(Source records)

◇ ◇ ◇ ◇ ◇

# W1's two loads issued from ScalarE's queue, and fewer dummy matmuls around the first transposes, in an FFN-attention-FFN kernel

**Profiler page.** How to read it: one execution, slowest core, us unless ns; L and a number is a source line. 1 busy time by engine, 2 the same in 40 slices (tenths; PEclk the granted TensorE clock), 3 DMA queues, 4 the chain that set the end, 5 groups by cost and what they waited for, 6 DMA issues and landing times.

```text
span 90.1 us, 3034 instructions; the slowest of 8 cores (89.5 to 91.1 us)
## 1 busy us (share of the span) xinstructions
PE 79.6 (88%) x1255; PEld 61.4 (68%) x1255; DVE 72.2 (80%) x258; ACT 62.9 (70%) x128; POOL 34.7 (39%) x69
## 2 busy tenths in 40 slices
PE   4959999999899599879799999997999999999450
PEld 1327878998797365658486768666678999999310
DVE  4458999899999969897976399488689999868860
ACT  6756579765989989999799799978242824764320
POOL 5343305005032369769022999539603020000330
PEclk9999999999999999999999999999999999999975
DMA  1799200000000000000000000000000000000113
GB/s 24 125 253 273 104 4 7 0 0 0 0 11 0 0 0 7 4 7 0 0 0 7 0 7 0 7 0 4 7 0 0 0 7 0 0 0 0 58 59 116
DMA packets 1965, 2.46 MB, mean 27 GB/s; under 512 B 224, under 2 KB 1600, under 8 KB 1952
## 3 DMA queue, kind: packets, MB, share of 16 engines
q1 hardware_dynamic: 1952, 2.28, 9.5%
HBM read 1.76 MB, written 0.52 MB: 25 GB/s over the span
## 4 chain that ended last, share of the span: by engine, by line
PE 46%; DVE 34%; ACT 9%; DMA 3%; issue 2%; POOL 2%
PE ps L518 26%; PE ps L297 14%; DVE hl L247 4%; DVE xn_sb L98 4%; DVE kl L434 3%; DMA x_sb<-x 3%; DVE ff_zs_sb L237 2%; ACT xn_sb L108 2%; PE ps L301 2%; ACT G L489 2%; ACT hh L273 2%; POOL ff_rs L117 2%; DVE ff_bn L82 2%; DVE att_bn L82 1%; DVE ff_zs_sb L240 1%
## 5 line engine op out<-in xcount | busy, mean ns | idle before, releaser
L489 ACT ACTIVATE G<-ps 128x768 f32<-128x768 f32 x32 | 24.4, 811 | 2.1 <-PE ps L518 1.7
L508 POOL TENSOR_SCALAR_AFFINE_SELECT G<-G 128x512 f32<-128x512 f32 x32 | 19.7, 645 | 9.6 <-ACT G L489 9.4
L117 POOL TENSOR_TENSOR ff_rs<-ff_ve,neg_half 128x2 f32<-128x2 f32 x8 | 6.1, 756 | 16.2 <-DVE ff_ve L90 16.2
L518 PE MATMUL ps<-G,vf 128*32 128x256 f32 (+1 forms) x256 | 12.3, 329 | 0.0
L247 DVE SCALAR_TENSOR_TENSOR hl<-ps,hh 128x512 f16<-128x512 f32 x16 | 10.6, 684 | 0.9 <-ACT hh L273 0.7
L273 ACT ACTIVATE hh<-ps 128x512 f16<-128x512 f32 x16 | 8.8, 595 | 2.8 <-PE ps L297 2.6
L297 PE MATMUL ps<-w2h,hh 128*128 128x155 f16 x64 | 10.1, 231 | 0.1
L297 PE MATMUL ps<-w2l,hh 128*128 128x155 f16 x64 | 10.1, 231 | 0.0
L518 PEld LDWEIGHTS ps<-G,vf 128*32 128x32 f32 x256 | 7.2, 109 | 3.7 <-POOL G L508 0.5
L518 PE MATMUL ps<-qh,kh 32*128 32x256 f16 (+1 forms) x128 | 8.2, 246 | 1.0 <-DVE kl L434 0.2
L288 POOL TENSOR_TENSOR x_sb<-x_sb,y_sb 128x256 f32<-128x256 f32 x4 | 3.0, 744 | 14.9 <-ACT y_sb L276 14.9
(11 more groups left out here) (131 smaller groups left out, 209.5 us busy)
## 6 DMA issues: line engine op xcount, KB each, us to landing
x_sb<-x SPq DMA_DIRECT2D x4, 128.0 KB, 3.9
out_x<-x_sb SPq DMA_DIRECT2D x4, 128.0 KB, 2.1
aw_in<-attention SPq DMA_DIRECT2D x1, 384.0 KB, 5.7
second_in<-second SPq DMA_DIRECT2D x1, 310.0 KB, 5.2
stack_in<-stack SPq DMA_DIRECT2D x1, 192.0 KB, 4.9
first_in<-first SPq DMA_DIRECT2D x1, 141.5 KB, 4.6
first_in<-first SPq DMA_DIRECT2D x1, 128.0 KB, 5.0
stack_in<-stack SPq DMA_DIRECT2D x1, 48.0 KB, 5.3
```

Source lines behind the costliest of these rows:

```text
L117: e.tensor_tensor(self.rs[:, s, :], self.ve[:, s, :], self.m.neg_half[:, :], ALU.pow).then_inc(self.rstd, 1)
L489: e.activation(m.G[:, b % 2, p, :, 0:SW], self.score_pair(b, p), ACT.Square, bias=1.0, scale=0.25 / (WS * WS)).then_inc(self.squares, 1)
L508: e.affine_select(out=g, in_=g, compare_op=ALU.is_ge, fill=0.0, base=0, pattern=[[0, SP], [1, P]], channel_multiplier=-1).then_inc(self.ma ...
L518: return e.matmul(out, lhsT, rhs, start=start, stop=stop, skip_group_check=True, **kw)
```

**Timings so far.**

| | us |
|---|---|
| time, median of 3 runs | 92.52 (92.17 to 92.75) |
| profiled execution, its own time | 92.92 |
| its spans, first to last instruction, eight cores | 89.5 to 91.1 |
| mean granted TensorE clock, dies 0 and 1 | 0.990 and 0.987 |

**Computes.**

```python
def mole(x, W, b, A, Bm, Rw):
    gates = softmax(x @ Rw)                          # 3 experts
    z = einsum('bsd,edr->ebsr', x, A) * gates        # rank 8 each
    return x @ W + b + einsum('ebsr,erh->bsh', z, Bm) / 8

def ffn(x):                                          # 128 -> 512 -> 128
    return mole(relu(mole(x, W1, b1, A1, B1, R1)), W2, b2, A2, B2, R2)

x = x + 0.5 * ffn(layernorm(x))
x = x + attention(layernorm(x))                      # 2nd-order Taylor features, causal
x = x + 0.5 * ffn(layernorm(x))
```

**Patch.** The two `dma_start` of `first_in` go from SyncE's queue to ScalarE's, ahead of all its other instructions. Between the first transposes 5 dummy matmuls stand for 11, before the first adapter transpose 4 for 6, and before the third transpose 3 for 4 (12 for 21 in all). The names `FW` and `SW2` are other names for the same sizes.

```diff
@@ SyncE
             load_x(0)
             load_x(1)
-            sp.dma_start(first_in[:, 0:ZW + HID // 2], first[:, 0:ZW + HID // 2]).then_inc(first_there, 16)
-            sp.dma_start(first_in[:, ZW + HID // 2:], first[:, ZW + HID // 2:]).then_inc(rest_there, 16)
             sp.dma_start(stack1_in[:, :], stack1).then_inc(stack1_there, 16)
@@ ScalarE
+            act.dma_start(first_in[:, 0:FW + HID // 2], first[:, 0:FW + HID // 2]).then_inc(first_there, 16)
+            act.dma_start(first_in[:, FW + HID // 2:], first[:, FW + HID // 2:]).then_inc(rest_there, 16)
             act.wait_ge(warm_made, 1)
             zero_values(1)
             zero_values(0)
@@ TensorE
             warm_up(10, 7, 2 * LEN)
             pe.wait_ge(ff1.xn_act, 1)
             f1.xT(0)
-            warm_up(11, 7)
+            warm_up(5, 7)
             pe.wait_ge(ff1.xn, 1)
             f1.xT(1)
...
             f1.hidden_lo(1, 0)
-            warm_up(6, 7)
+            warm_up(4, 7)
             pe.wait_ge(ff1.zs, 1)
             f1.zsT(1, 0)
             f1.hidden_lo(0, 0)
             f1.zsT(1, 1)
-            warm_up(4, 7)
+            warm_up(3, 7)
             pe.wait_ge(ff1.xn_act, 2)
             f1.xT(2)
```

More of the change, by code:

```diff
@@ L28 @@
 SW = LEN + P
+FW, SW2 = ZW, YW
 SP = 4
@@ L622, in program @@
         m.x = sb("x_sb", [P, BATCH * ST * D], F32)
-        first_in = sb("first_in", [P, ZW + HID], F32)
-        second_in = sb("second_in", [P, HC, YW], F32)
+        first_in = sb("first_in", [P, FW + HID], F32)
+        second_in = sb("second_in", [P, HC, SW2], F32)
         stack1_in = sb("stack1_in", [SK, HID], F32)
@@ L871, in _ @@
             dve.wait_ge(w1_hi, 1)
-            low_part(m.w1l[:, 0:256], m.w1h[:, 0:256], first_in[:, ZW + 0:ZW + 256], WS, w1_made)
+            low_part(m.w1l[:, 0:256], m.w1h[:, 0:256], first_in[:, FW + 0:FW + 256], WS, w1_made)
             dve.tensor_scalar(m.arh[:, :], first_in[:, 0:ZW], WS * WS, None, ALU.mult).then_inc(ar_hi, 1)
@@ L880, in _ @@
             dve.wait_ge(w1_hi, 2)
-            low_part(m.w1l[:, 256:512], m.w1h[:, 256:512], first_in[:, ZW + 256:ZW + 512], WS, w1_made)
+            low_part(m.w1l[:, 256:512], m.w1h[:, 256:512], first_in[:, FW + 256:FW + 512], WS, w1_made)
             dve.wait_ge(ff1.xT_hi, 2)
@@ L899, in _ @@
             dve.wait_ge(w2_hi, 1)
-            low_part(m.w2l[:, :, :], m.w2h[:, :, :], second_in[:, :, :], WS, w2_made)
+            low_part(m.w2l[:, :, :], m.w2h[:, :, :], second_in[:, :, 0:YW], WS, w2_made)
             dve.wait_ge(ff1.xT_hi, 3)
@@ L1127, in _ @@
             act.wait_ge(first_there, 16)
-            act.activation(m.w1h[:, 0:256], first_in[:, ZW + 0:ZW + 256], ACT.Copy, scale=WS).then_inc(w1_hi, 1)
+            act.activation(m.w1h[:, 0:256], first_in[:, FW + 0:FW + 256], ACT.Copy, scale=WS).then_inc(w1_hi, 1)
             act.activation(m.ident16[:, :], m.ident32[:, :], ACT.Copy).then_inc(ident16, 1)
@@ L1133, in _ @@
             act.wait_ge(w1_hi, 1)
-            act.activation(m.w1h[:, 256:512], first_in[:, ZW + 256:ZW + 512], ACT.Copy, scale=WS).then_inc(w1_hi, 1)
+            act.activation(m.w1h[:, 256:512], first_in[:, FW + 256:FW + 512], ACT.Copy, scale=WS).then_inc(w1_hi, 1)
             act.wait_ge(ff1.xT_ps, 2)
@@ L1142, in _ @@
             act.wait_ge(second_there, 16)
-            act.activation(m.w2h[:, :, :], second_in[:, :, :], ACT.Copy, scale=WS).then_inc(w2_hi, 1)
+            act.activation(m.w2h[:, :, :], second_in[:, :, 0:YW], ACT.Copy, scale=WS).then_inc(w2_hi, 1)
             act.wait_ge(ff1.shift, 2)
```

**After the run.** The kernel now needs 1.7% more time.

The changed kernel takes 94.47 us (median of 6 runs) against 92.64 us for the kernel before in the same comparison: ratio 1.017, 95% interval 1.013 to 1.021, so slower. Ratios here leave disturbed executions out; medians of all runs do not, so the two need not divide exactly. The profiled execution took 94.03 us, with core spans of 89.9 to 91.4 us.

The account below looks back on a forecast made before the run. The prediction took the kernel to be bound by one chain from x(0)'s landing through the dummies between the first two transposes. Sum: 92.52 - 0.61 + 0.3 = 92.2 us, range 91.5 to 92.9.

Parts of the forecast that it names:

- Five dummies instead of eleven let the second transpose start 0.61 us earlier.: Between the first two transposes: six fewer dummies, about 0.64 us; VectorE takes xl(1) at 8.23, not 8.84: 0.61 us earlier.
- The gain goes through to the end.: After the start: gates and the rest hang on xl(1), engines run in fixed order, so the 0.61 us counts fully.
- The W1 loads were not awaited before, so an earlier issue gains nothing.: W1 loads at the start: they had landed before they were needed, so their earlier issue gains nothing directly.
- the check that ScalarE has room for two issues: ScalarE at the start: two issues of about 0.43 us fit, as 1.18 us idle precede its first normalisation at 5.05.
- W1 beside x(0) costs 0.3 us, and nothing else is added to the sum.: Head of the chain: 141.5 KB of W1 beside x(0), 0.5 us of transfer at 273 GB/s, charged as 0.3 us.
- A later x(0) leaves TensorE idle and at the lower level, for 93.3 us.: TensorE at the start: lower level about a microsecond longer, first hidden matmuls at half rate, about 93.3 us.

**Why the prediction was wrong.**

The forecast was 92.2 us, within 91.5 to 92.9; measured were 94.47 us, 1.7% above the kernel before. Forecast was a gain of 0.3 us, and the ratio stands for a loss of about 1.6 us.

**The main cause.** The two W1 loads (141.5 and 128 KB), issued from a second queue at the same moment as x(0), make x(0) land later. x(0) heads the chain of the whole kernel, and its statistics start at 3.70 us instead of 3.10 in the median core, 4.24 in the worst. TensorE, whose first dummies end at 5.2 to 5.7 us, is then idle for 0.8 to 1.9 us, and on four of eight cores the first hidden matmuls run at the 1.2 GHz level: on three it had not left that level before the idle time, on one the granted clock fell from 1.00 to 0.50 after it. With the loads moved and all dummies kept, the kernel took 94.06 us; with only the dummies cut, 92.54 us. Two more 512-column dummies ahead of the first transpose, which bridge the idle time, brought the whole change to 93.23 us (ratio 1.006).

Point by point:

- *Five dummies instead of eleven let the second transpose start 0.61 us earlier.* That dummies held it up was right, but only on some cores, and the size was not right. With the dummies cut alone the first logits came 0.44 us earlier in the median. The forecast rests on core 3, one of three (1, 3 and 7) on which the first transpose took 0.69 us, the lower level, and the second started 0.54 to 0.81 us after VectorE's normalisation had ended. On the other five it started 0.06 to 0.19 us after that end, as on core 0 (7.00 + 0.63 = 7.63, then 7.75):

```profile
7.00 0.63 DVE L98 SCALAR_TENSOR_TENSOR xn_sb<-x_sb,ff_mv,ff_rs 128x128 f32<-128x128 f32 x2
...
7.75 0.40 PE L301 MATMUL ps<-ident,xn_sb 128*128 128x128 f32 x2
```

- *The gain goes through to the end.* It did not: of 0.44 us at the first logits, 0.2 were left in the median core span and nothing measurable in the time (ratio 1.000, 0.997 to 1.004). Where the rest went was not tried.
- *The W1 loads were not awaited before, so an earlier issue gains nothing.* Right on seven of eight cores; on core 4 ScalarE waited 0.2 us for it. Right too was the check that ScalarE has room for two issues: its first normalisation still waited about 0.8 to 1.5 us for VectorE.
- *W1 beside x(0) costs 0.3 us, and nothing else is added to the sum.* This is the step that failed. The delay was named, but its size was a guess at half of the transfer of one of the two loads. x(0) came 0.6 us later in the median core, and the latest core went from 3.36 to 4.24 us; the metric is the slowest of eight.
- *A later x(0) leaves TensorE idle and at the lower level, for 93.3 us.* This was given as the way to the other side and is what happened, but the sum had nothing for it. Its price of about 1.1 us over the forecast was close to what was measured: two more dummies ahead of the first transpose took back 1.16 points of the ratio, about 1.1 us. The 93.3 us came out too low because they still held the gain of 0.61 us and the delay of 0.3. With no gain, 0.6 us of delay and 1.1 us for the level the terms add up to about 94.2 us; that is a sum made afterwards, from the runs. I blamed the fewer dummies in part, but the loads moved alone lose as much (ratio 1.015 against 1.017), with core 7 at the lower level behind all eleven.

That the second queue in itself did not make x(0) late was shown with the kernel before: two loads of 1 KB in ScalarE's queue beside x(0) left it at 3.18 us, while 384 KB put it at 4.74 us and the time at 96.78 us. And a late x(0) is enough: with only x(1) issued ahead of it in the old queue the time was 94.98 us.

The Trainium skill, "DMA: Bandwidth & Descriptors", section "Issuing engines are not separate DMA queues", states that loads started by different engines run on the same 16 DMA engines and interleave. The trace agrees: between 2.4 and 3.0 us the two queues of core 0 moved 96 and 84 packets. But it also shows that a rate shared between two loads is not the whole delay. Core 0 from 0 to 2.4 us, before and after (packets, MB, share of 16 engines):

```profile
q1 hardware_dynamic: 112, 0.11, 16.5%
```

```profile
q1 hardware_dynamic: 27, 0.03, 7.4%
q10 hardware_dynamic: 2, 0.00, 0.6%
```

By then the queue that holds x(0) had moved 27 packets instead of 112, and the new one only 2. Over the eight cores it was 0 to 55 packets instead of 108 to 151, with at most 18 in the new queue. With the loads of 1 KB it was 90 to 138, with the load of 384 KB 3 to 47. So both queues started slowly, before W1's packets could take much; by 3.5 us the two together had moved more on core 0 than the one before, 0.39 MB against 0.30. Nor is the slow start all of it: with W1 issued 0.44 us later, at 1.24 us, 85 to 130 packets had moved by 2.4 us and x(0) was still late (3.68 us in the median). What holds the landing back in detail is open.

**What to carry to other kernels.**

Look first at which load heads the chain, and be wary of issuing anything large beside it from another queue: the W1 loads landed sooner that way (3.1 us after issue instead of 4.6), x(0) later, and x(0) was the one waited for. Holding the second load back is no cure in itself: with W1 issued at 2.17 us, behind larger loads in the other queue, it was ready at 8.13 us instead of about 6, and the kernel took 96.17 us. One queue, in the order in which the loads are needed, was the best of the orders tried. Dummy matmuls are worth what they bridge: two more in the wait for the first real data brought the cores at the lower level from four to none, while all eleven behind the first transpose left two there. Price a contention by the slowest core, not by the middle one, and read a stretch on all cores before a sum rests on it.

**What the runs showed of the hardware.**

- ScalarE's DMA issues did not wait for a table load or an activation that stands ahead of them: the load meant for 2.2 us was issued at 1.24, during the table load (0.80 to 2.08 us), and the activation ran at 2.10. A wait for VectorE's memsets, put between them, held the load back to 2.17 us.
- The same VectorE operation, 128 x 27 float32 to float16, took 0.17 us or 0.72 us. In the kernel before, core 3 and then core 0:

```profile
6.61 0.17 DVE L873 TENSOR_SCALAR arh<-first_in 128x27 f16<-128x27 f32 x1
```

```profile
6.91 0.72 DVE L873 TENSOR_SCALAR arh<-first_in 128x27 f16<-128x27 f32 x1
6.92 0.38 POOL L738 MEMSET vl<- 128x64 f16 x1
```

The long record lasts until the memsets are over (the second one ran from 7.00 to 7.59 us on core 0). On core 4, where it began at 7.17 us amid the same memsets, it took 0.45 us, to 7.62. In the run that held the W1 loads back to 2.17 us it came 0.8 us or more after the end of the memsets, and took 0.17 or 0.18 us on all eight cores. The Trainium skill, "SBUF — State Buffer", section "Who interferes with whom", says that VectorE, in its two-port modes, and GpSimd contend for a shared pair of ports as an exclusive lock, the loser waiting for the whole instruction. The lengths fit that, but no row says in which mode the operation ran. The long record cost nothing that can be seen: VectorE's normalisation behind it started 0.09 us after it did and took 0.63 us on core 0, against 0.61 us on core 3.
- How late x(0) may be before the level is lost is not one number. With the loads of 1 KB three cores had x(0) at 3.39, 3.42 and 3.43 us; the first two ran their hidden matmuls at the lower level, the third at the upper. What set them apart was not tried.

◇ ◇ ◇ ◇ ◇

◆ What is required
Taking the entries above, print exactly the lines starting at the line with "- *A later x(0)" and ending at the line with "That the second", both included.

◆ Response area
- *A later x(0) leaves TensorE idle and at the lower level, for 93.3 us.* This was given as the way to the other side and is what happened, but the sum had nothing for it. Its price of about 1.1 us over the forecast was close to what was measured: two more dummies ahead of the first transpose took back 1.16 points of the ratio, about 1.1 us. The 93.3 us came out too low because they still held the gain of 0.61 us and the delay of 0.3. With no gain, 0.6 us of delay and 1.1 us for the level the terms add up to about 94.2 us; that is a sum made afterwards, from the runs. I blamed the fewer dummies in part, but the loads moved alone lose as much (ratio 1.015 against 1.017), with core 7 at the lower level behind all eleven.

That the second queue in itself did not make x(0) late was shown with the kernel before: two loads of 1 KB in ScalarE's queue beside x(0) left it at 3.18 us, while 384 KB put it at 4.74 us and the time at 96.78 us. And a late x(0) is enough: with only x(1) issued ahead of it in the old queue the time was 94.98 us.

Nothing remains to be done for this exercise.